Entries taken from a collection:
****************

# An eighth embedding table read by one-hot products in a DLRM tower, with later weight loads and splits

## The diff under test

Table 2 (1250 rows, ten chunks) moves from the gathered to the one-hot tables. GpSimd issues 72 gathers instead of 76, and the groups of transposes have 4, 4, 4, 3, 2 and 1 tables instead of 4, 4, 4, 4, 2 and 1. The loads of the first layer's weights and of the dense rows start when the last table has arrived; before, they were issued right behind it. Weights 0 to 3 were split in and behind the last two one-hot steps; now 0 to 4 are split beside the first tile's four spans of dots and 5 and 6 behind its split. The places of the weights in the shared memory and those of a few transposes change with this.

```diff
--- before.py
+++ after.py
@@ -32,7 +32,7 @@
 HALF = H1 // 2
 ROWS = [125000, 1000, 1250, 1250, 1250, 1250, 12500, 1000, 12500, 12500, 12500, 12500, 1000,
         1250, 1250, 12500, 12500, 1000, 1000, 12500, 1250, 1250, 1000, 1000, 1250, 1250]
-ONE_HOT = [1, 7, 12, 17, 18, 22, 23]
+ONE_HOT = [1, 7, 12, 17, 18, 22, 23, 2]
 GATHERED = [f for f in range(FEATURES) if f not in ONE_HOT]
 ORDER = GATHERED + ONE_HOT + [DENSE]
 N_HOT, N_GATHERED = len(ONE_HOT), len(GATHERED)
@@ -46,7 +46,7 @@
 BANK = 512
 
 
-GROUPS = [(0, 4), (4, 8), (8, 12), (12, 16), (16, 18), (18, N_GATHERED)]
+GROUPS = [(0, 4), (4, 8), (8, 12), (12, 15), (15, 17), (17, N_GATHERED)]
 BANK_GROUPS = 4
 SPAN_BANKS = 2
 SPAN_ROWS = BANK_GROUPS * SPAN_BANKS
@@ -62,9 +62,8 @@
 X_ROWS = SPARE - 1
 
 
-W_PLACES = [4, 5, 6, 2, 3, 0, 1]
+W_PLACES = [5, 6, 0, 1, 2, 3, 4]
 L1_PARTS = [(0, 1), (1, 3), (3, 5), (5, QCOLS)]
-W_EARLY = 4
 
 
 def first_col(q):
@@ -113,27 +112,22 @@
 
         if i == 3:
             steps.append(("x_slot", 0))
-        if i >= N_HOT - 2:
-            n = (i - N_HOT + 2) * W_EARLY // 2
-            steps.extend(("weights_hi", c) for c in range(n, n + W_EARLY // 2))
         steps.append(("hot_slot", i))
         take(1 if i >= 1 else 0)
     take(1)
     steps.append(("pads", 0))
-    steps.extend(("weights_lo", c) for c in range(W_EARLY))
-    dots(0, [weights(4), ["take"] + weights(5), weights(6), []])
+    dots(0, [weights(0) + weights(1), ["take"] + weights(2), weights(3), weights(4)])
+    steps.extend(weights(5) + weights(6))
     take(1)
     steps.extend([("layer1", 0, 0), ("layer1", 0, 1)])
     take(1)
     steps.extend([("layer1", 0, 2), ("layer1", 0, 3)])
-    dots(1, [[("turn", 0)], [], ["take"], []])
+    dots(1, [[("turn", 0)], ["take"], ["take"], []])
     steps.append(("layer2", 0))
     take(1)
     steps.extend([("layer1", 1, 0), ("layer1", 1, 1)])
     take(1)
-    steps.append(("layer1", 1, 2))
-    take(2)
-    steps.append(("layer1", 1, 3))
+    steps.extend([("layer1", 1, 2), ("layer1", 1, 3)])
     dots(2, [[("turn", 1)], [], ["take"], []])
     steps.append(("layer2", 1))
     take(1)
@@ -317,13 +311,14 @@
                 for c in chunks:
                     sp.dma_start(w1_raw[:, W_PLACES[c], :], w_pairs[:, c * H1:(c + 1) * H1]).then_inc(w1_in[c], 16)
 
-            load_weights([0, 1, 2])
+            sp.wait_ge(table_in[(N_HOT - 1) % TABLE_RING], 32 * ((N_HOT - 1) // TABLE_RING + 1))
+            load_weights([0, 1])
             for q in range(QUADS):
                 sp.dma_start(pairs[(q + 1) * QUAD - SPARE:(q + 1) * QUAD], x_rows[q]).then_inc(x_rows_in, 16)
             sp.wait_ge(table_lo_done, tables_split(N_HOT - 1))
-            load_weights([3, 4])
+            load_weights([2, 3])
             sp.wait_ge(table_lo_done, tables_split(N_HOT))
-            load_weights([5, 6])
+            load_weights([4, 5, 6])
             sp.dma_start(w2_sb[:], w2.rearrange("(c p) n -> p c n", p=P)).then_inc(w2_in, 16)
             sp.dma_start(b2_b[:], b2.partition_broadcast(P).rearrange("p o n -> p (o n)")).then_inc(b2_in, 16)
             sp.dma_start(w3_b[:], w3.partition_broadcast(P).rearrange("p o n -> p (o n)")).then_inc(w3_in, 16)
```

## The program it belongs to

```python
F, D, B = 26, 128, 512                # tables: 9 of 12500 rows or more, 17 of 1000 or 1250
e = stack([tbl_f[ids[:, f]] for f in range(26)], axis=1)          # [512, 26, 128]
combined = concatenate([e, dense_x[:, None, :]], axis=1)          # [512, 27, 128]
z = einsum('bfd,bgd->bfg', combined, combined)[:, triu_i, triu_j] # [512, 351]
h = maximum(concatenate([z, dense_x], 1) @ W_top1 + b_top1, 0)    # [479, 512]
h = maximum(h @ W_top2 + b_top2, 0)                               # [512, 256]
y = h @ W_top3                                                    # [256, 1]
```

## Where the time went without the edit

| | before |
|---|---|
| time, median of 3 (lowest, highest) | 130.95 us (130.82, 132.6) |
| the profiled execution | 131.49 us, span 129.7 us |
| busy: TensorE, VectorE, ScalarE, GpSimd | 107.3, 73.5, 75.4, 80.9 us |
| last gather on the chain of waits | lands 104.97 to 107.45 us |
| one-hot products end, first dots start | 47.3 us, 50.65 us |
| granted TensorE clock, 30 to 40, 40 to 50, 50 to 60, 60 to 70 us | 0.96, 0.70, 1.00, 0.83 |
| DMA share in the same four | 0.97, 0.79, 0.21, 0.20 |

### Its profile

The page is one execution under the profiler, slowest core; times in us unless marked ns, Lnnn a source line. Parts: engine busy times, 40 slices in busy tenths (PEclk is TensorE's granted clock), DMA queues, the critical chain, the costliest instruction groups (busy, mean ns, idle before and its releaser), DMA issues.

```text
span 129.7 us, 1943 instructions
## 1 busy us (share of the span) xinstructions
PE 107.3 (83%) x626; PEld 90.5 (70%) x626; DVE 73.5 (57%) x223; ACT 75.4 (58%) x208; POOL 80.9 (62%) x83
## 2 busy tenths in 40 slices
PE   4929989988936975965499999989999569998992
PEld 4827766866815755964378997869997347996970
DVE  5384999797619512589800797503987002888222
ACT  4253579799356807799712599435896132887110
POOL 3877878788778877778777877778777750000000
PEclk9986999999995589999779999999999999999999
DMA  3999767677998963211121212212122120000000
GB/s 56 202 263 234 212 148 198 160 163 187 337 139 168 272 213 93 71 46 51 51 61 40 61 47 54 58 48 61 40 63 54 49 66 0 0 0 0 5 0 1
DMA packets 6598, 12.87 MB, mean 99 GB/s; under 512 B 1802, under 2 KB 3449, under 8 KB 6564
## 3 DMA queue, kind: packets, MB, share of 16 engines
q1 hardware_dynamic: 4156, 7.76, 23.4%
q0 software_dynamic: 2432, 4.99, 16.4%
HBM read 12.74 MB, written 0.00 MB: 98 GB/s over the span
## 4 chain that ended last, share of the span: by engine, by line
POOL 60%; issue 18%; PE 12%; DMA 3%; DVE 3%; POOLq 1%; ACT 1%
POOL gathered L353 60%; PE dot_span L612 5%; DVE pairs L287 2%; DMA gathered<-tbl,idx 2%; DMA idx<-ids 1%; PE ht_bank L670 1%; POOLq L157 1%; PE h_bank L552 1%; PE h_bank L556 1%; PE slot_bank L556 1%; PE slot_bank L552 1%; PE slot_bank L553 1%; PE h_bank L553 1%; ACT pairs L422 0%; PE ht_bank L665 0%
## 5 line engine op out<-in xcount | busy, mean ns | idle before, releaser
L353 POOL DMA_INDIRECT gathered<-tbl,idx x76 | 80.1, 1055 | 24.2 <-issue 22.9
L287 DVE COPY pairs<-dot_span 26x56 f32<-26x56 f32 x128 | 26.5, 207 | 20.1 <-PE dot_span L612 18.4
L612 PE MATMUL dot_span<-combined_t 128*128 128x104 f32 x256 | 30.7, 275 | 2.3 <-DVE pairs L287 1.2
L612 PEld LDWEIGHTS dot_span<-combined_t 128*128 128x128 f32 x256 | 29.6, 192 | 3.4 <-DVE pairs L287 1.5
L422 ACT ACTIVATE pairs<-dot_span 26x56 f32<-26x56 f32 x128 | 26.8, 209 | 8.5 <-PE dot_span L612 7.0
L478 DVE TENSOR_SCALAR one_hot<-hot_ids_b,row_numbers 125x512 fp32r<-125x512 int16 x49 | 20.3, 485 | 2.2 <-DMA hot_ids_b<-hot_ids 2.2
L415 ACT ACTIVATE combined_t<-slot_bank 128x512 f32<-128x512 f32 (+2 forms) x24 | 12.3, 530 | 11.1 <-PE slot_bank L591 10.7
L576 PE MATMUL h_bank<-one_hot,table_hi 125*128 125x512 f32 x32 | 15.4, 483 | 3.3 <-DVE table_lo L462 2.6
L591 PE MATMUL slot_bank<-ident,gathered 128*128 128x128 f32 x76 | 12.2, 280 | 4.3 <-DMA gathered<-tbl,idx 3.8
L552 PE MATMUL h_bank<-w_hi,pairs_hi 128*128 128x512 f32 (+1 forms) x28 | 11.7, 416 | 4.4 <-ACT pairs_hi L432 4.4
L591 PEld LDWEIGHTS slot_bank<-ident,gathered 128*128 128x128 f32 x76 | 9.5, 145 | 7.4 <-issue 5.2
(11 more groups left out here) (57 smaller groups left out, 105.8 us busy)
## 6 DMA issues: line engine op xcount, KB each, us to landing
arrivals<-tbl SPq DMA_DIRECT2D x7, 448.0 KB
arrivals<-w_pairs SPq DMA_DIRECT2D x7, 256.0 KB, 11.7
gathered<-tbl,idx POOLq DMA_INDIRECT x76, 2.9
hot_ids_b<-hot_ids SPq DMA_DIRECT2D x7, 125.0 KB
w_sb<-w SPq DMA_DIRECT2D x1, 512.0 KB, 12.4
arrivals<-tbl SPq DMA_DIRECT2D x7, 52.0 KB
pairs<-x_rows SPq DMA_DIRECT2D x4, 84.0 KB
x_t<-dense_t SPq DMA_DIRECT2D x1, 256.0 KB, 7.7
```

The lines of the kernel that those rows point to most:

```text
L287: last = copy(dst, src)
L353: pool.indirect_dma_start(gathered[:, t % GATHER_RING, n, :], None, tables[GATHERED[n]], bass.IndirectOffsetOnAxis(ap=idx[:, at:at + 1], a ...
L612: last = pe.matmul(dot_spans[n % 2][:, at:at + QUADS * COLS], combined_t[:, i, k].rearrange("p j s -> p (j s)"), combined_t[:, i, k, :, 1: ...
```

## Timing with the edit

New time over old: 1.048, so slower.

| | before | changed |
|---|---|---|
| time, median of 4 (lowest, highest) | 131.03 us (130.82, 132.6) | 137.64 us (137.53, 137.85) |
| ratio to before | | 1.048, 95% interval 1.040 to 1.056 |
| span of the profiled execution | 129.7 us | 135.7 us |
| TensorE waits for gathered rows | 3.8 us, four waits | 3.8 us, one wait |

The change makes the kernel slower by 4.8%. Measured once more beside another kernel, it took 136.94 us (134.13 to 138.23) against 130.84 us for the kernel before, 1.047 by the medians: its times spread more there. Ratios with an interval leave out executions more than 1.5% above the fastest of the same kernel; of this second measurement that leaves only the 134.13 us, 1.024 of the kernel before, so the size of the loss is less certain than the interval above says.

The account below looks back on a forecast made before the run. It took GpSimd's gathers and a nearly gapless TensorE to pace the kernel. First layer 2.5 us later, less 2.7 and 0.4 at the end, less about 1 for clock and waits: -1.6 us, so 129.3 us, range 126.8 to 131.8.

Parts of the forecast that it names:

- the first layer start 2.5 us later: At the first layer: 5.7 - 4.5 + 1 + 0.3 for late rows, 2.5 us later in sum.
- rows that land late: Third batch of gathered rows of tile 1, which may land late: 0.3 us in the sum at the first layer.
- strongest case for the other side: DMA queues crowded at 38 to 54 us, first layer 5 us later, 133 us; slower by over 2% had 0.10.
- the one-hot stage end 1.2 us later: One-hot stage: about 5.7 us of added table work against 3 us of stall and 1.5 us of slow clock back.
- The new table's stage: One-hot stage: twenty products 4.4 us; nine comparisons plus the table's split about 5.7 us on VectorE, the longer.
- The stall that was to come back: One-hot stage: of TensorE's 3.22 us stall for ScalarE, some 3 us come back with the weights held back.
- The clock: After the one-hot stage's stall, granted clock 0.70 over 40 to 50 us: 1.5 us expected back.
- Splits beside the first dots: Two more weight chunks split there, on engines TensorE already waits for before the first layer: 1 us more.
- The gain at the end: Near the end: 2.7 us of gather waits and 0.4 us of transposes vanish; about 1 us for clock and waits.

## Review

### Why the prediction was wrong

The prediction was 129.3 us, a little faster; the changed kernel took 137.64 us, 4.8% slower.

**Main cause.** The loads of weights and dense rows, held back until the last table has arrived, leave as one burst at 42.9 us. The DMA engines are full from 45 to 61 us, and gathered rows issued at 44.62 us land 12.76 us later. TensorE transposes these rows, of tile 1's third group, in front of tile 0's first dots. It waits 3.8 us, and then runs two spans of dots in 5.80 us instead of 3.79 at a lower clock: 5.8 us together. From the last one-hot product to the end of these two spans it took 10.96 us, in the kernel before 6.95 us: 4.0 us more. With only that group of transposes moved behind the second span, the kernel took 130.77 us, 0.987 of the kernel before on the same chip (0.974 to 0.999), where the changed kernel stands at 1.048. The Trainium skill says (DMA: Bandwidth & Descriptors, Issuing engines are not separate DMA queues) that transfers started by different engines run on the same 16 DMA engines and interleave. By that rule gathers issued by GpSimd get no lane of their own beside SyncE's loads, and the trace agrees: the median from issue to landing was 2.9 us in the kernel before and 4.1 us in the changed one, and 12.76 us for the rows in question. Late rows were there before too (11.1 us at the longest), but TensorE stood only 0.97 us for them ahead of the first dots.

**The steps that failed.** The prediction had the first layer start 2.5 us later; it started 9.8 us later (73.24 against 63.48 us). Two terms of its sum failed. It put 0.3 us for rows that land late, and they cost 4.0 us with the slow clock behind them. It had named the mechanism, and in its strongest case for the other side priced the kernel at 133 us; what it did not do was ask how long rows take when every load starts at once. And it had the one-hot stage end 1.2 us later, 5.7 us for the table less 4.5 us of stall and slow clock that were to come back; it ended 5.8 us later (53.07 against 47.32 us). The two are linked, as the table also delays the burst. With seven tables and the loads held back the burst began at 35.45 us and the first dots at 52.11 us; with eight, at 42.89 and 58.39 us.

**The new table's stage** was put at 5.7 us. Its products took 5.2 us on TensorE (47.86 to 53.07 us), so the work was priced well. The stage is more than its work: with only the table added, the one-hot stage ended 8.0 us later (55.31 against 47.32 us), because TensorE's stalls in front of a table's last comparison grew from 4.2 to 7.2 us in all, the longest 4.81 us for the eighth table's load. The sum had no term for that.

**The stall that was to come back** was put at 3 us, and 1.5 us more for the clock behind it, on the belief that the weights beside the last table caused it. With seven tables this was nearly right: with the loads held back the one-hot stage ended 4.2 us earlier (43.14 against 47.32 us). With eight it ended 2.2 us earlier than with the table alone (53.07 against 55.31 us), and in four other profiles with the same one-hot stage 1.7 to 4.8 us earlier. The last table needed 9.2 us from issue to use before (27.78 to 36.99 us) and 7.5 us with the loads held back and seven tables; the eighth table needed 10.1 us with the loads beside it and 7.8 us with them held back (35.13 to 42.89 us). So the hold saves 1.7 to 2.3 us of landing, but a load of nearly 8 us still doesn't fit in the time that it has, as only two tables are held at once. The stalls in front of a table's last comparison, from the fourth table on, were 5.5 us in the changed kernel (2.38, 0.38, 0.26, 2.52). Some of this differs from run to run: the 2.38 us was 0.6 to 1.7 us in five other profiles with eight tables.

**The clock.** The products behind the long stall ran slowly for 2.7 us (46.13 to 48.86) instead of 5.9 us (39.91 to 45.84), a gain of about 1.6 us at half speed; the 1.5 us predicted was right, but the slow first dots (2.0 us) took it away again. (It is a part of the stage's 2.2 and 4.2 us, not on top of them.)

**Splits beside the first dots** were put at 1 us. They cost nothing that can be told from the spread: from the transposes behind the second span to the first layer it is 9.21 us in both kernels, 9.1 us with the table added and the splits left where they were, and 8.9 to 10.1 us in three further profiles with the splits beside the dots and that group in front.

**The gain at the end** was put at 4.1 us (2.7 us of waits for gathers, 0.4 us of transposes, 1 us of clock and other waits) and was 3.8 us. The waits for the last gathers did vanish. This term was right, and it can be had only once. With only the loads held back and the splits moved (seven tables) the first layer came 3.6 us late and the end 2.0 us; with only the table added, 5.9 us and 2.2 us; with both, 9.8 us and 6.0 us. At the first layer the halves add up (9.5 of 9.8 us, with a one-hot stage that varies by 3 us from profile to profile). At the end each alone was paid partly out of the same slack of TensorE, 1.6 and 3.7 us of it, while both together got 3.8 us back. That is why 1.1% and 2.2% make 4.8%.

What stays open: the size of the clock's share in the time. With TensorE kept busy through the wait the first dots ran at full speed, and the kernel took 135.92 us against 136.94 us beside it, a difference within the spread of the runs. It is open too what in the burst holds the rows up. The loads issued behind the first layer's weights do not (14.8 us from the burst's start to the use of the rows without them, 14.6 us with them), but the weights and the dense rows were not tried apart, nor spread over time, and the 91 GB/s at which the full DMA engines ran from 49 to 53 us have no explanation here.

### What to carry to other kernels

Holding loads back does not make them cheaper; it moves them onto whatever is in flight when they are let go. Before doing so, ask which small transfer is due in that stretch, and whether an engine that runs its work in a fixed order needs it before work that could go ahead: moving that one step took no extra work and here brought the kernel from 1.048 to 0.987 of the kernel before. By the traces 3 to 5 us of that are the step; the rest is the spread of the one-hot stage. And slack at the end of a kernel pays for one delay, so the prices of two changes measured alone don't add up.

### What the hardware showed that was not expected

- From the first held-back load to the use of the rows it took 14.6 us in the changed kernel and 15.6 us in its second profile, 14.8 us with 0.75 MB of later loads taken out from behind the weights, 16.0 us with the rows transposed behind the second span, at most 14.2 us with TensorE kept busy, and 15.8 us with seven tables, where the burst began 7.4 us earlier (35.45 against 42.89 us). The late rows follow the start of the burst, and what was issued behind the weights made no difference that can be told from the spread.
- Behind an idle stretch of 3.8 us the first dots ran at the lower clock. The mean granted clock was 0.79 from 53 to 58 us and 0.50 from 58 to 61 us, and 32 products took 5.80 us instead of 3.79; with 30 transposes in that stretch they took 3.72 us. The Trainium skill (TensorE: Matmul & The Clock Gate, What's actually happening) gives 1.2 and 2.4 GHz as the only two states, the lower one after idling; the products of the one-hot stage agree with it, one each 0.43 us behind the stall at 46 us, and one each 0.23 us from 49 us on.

****************

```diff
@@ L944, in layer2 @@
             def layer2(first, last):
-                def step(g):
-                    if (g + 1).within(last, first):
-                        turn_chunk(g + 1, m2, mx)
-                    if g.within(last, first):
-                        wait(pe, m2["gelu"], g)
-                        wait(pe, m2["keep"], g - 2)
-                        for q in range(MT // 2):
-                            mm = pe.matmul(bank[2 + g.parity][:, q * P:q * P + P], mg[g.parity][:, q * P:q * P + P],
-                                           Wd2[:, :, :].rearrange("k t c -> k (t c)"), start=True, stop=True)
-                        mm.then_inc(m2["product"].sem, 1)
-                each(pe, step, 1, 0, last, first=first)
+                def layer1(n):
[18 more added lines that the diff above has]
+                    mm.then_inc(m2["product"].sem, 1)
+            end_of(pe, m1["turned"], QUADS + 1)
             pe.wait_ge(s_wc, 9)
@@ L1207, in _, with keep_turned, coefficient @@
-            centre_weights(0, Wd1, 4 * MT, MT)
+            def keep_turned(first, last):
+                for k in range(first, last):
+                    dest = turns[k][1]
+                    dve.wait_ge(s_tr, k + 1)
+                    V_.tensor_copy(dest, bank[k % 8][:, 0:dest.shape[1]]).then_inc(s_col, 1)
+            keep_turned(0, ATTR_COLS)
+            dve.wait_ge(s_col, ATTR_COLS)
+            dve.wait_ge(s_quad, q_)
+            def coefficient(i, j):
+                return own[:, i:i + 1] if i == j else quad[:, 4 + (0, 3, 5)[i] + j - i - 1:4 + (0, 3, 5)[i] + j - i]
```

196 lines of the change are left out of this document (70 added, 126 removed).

****************

TASK INSTRUCTIONS:
Each line holding "PEld" in the records should be copied out.

RESPONSE TO THE TASK:
PE 107.3 (83%) x626; PEld 90.5 (70%) x626; DVE 73.5 (57%) x223; ACT 75.4 (58%) x208; POOL 80.9 (62%) x83
PEld 4827766866815755964378997869997347996970
L612 PEld LDWEIGHTS dot_span<-combined_t 128*128 128x128 f32 x256 | 29.6, 192 | 3.4 <-DVE pairs L287 1.5
L591 PEld LDWEIGHTS slot_bank<-ident,gathered 128*128 128x128 f32 x76 | 9.5, 145 | 7.4 <-issue 5.2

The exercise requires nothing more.